> _YOUR OBJECTIVE_
Please output exactly the part of the records below that opens with the line containing "return tgt.at[idx].add(src)" and closes with the line containing "(512, 16), jnp.float32)", both lines included, and nothing else.

(Stored dataset items)

----

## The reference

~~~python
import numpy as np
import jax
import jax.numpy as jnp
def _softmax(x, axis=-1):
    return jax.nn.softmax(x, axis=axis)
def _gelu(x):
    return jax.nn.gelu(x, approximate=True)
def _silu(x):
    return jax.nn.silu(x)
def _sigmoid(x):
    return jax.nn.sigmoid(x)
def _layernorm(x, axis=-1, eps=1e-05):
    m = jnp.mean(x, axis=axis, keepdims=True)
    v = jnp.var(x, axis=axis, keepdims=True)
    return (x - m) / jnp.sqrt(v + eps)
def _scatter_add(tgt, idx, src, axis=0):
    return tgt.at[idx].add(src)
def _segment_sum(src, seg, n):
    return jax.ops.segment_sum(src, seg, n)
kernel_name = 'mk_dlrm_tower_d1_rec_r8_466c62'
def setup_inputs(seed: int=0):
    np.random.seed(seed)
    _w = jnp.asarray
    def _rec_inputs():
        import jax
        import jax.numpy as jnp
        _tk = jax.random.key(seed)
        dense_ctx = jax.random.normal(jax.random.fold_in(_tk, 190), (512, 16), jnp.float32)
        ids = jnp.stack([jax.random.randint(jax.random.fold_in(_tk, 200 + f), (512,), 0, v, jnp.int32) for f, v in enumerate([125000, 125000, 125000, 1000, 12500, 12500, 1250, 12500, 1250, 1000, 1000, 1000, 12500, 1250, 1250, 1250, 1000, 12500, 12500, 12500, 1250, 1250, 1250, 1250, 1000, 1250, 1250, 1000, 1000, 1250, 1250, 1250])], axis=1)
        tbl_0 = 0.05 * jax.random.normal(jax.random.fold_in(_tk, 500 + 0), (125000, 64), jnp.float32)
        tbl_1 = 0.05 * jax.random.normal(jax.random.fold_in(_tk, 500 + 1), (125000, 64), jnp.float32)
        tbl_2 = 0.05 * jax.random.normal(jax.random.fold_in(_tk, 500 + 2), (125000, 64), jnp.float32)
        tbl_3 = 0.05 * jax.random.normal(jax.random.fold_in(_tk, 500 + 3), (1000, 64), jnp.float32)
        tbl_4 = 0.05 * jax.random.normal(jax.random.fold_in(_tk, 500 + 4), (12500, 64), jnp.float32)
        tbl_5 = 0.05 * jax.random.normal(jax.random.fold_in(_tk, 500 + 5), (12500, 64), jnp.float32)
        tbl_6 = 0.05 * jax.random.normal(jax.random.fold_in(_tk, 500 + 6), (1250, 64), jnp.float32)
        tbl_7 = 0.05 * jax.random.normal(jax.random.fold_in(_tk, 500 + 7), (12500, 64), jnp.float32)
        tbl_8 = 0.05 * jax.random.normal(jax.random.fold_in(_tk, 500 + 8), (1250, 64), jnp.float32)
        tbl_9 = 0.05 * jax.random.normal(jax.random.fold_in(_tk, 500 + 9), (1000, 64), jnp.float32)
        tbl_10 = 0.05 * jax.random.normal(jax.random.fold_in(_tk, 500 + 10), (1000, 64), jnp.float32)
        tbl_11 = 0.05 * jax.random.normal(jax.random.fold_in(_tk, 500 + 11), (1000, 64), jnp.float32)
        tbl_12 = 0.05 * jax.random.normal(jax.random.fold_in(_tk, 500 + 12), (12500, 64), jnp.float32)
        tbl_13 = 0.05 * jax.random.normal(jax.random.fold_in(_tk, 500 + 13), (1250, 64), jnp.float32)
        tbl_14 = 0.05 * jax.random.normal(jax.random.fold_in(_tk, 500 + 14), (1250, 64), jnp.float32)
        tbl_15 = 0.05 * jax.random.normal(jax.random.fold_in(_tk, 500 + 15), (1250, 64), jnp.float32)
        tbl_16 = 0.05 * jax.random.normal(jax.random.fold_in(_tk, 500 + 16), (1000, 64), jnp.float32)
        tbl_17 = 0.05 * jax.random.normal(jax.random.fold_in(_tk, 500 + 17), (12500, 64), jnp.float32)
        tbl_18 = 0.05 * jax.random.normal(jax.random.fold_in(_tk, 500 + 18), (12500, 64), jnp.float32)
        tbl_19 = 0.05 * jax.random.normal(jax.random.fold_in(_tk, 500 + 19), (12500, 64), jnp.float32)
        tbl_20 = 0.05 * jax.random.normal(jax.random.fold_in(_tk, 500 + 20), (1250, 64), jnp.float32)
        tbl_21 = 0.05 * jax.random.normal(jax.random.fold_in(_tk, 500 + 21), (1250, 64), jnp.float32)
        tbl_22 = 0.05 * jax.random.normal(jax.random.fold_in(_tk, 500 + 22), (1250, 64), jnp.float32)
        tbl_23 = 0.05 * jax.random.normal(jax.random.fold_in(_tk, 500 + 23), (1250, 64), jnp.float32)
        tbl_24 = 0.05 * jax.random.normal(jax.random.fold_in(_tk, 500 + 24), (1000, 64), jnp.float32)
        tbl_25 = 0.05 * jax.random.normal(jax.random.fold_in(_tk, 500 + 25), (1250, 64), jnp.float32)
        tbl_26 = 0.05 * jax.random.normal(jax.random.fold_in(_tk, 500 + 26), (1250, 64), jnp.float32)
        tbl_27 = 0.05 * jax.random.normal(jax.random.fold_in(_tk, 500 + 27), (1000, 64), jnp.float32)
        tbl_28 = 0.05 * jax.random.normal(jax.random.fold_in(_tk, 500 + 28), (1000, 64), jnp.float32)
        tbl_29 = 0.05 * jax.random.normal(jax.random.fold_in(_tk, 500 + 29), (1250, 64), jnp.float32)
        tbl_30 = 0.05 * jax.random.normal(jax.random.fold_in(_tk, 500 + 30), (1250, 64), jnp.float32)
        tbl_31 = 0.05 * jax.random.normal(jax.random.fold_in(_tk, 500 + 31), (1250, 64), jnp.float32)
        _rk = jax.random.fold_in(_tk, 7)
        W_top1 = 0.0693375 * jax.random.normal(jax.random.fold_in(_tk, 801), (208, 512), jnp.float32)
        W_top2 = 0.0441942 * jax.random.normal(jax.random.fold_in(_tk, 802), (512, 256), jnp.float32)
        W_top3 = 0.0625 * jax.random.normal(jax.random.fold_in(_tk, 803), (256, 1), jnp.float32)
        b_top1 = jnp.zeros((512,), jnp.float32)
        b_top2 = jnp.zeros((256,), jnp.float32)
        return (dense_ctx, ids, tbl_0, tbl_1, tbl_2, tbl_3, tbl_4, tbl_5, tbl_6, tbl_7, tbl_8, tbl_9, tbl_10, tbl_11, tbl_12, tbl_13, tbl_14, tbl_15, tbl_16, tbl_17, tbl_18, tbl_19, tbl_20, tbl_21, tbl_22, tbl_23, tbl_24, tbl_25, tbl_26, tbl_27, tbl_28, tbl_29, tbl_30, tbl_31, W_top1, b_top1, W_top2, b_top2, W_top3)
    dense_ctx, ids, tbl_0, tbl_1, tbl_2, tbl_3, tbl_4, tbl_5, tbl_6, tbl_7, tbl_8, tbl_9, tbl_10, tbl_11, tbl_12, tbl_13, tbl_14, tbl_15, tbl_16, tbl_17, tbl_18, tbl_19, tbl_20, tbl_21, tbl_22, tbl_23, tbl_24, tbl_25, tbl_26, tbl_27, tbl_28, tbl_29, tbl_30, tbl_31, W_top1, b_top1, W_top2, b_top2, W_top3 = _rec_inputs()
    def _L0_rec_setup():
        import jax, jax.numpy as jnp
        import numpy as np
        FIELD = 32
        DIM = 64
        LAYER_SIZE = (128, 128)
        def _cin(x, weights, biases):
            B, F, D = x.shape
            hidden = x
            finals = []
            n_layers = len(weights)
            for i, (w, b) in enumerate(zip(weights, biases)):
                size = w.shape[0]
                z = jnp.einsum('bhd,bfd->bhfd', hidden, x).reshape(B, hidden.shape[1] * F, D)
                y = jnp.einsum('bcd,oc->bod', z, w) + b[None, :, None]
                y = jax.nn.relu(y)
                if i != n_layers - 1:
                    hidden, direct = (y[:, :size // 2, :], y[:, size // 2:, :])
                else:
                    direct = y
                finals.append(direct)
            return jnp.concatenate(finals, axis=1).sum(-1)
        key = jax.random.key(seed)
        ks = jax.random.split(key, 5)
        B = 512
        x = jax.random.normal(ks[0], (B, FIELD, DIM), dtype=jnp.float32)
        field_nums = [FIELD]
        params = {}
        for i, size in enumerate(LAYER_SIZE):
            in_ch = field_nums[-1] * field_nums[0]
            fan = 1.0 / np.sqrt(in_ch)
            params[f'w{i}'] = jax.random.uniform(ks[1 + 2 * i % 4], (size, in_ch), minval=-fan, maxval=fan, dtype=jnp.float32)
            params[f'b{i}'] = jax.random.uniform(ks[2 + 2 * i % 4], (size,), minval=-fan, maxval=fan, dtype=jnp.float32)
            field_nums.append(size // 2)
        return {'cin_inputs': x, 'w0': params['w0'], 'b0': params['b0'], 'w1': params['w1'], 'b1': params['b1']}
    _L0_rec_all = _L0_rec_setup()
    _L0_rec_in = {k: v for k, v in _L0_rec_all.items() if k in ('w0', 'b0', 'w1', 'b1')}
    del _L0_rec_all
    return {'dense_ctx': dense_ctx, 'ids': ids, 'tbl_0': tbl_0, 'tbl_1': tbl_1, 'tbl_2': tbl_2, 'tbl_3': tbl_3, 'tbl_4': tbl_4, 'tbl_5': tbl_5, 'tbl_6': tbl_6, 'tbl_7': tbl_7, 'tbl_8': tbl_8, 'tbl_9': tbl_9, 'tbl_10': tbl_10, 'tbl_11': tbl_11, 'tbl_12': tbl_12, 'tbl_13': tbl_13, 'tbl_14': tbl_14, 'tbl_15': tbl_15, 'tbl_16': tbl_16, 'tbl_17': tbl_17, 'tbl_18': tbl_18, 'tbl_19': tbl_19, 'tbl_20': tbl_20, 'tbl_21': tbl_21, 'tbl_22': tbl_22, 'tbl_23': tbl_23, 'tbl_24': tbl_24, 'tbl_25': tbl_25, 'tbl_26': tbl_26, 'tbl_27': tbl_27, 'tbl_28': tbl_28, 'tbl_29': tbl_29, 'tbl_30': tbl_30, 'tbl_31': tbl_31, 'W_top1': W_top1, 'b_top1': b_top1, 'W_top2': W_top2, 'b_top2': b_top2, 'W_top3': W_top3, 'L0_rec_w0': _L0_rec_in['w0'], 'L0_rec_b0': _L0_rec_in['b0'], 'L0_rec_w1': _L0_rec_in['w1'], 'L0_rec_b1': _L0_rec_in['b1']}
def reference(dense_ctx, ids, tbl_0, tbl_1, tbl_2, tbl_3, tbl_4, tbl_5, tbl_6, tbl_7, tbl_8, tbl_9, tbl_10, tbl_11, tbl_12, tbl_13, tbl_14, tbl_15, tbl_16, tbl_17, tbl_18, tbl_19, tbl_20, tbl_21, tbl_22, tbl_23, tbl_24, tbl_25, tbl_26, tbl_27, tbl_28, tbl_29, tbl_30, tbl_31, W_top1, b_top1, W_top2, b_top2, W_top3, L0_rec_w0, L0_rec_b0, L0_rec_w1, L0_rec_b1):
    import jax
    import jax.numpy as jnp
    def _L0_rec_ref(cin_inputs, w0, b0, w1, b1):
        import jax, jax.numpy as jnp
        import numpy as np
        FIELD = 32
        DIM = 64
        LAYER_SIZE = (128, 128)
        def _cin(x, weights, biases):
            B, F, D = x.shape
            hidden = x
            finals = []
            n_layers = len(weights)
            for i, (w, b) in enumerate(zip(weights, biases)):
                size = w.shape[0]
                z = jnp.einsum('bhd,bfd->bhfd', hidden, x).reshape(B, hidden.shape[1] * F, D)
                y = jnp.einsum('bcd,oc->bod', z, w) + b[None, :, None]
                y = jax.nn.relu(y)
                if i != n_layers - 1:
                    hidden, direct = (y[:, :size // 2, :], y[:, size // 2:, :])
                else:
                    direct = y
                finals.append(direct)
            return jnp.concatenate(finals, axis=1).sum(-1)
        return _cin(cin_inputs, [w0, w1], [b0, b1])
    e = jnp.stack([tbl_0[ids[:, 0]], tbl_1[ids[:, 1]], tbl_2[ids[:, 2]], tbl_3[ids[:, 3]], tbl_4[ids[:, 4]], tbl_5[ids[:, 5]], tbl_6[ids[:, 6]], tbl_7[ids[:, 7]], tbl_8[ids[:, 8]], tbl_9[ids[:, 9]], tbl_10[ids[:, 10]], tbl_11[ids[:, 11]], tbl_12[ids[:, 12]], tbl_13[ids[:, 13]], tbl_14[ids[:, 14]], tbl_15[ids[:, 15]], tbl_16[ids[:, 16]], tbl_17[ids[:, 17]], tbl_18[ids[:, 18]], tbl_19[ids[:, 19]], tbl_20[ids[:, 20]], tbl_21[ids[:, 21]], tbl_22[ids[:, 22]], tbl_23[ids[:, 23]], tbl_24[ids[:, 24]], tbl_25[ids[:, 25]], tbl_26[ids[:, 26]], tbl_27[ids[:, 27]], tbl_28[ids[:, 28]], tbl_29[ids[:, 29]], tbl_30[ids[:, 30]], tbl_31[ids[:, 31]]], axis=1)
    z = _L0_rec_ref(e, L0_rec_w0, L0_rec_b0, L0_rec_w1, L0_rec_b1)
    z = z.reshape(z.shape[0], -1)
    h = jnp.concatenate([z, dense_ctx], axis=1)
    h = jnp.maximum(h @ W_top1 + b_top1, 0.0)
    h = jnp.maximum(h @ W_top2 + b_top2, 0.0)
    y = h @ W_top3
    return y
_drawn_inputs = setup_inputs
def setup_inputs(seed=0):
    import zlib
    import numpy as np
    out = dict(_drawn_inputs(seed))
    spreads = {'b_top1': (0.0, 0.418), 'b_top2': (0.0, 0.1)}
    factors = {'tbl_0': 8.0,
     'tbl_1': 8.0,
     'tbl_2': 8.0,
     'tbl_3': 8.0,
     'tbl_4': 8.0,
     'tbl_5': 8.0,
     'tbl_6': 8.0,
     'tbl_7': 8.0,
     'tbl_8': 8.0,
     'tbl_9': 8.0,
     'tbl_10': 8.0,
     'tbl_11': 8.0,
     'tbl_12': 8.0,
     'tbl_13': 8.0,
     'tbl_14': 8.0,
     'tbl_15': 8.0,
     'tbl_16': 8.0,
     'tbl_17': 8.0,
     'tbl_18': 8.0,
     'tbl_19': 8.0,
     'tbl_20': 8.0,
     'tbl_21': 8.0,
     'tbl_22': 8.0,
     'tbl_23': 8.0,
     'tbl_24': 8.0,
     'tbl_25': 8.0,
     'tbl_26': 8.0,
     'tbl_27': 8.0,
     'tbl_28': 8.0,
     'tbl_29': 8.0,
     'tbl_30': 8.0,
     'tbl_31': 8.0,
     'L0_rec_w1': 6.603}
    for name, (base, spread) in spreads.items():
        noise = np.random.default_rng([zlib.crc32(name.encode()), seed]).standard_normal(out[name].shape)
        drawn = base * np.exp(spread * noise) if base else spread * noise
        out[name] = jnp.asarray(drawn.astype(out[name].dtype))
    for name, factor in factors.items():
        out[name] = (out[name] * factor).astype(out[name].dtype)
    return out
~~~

----

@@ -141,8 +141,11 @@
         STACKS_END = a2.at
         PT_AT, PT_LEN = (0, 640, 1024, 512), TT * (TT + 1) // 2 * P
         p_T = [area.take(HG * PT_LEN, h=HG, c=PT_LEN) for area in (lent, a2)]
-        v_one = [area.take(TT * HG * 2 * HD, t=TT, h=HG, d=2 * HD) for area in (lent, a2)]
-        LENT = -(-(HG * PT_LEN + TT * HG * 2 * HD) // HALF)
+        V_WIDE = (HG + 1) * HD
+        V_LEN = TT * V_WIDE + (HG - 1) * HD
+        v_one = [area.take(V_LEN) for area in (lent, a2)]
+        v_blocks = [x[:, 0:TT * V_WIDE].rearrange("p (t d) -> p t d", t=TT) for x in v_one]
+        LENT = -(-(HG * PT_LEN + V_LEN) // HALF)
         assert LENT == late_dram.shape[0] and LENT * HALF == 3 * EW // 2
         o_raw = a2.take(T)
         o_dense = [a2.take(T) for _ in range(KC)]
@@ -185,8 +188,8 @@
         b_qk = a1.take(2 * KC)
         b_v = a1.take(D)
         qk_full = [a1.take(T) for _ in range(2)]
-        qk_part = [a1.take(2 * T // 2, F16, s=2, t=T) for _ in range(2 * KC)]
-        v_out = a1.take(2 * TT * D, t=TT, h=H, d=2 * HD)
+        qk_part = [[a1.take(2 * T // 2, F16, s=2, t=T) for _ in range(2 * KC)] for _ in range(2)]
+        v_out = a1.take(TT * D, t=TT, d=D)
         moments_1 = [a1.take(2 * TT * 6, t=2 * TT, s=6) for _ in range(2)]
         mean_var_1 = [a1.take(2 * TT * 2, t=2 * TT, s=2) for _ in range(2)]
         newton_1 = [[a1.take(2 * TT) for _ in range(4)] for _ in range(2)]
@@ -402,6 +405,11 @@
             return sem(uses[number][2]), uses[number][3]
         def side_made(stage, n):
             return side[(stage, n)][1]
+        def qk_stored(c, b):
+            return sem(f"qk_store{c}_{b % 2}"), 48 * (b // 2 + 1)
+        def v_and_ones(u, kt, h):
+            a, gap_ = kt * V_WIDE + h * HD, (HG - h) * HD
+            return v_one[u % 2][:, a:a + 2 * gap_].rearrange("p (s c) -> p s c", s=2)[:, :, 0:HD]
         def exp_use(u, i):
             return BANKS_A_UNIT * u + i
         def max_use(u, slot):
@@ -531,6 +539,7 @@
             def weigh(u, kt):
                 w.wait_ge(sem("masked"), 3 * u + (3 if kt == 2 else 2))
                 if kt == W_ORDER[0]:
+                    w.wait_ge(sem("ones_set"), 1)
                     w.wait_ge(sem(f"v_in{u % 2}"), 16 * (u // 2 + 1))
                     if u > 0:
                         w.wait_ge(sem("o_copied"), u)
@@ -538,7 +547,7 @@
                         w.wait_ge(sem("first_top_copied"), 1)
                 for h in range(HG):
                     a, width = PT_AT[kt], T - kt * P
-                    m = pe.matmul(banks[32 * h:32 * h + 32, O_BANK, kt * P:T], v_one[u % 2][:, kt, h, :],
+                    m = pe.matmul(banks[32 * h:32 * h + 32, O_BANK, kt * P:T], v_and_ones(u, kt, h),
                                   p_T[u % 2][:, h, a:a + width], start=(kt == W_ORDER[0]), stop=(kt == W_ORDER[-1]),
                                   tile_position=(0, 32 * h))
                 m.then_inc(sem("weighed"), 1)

----

> _YOUR SOLUTION_
    return tgt.at[idx].add(src)
def _segment_sum(src, seg, n):
    return jax.ops.segment_sum(src, seg, n)
kernel_name = 'mk_dlrm_tower_d1_rec_r8_466c62'
def setup_inputs(seed: int=0):
    np.random.seed(seed)
    _w = jnp.asarray
    def _rec_inputs():
        import jax
        import jax.numpy as jnp
        _tk = jax.random.key(seed)
        dense_ctx = jax.random.normal(jax.random.fold_in(_tk, 190), (512, 16), jnp.float32)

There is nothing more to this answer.